Strattman v. Studt

253 N.E.2d 749, 20 Ohio St. 2d 95, 49 Ohio Op. 2d 428, 1969 Ohio LEXIS 311
CourtOhio Supreme Court
DecidedDecember 17, 1969
DocketNo. 69-381
StatusPublished
Cited by97 cases

This text of 253 N.E.2d 749 (Strattman v. Studt) is published on Counsel Stack Legal Research, covering Ohio Supreme Court primary law. Counsel Stack provides free access to over 12 million legal documents including statutes, case law, regulations, and constitutions.

Bluebook
Strattman v. Studt, 253 N.E.2d 749, 20 Ohio St. 2d 95, 49 Ohio Op. 2d 428, 1969 Ohio LEXIS 311 (Ohio 1969).

Opinions

Duncan, J.

With respect to the fine, the questions to be decided are whether Section 2947.20, Revised Code, which permits incarceration for nonpayment, denies an indigent equal protection of the laws; and whether there is an abuse of discretion where a trial court imposes a fine which, in effect, confines an indigent longer than the maximum sentence authorized by the statute or ordinance violated.

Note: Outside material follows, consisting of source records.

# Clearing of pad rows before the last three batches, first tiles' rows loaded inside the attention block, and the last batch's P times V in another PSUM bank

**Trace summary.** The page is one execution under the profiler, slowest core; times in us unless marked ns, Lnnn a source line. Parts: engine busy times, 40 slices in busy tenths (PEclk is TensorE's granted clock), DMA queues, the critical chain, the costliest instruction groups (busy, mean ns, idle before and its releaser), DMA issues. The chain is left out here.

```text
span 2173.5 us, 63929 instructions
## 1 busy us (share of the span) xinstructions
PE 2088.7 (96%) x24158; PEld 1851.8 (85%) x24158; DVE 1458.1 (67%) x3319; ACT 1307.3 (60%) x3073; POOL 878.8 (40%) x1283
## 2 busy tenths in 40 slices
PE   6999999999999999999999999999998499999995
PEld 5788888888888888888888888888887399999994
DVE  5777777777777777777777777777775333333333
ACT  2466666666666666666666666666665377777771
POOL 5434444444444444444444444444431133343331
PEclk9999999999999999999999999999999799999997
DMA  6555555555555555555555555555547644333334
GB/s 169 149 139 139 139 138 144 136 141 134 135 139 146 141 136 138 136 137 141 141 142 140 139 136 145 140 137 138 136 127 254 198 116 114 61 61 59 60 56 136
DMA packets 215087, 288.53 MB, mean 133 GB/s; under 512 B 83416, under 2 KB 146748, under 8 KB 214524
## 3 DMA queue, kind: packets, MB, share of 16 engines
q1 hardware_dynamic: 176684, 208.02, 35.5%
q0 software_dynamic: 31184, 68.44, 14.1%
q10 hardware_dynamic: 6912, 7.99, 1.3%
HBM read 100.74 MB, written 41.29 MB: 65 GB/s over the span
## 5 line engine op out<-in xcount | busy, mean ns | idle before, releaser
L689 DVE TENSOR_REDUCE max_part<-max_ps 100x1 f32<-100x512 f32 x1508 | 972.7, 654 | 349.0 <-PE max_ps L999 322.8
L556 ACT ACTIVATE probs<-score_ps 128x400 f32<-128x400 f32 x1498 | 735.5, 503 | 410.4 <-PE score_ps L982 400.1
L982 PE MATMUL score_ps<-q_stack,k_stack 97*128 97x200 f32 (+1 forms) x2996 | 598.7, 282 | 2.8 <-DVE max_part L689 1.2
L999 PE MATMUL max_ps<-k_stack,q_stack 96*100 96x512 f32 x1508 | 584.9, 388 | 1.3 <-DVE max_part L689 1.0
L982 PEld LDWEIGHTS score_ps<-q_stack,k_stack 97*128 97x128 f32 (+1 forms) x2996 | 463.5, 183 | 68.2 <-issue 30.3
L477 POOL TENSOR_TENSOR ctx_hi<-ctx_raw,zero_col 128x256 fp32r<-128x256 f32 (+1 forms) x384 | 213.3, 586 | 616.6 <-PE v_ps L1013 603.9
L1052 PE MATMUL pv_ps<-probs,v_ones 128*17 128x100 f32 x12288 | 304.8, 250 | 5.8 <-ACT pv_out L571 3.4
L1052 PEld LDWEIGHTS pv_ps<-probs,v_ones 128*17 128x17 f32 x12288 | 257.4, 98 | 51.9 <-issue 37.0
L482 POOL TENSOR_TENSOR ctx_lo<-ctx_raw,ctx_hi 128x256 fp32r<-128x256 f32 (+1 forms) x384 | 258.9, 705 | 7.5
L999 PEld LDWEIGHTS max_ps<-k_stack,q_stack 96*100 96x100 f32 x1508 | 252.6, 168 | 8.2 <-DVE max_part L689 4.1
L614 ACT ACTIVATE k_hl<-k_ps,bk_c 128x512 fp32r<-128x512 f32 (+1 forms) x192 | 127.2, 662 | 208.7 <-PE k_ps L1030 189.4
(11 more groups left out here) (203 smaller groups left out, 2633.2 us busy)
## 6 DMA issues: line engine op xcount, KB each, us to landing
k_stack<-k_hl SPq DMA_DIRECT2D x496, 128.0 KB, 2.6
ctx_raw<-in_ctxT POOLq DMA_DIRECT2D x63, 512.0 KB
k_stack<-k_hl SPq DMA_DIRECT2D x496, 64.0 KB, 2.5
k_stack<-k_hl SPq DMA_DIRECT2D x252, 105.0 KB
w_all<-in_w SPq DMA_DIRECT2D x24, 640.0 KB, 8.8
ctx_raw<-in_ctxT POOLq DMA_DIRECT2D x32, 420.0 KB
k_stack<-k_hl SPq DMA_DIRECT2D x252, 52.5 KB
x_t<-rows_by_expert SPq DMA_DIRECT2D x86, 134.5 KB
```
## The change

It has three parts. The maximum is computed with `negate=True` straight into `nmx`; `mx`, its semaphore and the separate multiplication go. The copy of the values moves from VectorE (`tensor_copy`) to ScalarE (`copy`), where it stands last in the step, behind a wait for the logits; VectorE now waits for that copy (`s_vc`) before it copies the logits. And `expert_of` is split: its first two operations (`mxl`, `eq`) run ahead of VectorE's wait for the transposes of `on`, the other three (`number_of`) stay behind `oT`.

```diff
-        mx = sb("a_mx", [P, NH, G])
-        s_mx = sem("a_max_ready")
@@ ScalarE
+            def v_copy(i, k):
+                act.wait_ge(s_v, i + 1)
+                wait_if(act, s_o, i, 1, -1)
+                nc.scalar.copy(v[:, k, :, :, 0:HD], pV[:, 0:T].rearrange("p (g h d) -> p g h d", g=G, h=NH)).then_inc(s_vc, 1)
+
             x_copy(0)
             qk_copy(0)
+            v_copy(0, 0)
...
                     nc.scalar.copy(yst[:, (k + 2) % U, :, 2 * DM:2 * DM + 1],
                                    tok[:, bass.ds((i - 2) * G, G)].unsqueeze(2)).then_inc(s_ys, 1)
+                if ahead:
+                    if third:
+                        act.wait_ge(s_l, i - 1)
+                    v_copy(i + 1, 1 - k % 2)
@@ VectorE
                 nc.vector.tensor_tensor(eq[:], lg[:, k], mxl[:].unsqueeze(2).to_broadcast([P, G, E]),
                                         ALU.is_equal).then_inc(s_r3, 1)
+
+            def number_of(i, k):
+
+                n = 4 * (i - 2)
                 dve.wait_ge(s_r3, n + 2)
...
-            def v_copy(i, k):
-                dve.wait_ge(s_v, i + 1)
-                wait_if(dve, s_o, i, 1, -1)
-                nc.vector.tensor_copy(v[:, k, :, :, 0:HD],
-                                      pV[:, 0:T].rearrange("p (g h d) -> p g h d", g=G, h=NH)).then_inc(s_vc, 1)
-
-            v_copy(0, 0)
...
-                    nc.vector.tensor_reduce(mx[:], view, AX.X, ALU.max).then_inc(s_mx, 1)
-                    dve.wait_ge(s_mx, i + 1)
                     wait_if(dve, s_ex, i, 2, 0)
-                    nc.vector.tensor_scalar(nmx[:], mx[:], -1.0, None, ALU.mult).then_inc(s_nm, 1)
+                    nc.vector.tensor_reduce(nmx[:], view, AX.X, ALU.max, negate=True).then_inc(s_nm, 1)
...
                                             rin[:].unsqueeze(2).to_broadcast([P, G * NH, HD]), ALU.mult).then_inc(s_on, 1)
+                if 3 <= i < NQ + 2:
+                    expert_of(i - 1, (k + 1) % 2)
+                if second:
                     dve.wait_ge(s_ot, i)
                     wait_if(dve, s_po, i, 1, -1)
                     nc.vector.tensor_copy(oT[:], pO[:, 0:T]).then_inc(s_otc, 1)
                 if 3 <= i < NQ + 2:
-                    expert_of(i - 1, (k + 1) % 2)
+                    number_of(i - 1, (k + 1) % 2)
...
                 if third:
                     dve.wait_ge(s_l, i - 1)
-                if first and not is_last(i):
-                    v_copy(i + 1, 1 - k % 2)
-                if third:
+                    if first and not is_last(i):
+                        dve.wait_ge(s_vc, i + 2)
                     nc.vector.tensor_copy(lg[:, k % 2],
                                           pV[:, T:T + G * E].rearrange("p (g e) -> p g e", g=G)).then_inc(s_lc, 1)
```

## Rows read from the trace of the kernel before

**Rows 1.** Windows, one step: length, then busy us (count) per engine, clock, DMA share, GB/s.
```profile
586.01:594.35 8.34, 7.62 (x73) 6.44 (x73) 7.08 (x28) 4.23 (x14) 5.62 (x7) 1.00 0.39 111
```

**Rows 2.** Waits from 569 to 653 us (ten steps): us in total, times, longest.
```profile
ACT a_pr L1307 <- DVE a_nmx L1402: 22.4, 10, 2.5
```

In deciding those questions, we must consider the implications our decision will have upon our established systems of penal fines and imprisonment for nonpayment of fines. We must, in addition, remember the doctrine of equal protection for indigents, as stated in Griffin v. Illinois, 351 U. S. 12.

It is with awareness of these caveats that we consider whether or not Section 2947.20, Revised Code, as applied to the facts at bar, violates petitioner’s guarantee of equal protection of the laws. Statutes are capable of violating equal protection in three ways: (1) A statute may be discriminatory on its face;3 (2) though fair on its face, a statute may be applied in a discriminatory manner;4 and (3) a statute can violate equal protection because, as in [99]*99Griffin, the effect of its application causes results which depend upon the solvency of criminal defendants. Herein, we are concerned with a Griffin type discrimination.5

We hold that Section 2947.20, Revised Code, as applied to an indigent defendant who has served the maximum incarceration authorized by the substantive statute, violates the equal protection guarantee of the Fourteenth Amendment to the United States Constitution. Our reasoning combines an interpretation of the legislative intent in the enactment of Section 2947.20, Revised Code, and a determination of whether the credit sum of three dollars per day, provided by that section, is reasonable.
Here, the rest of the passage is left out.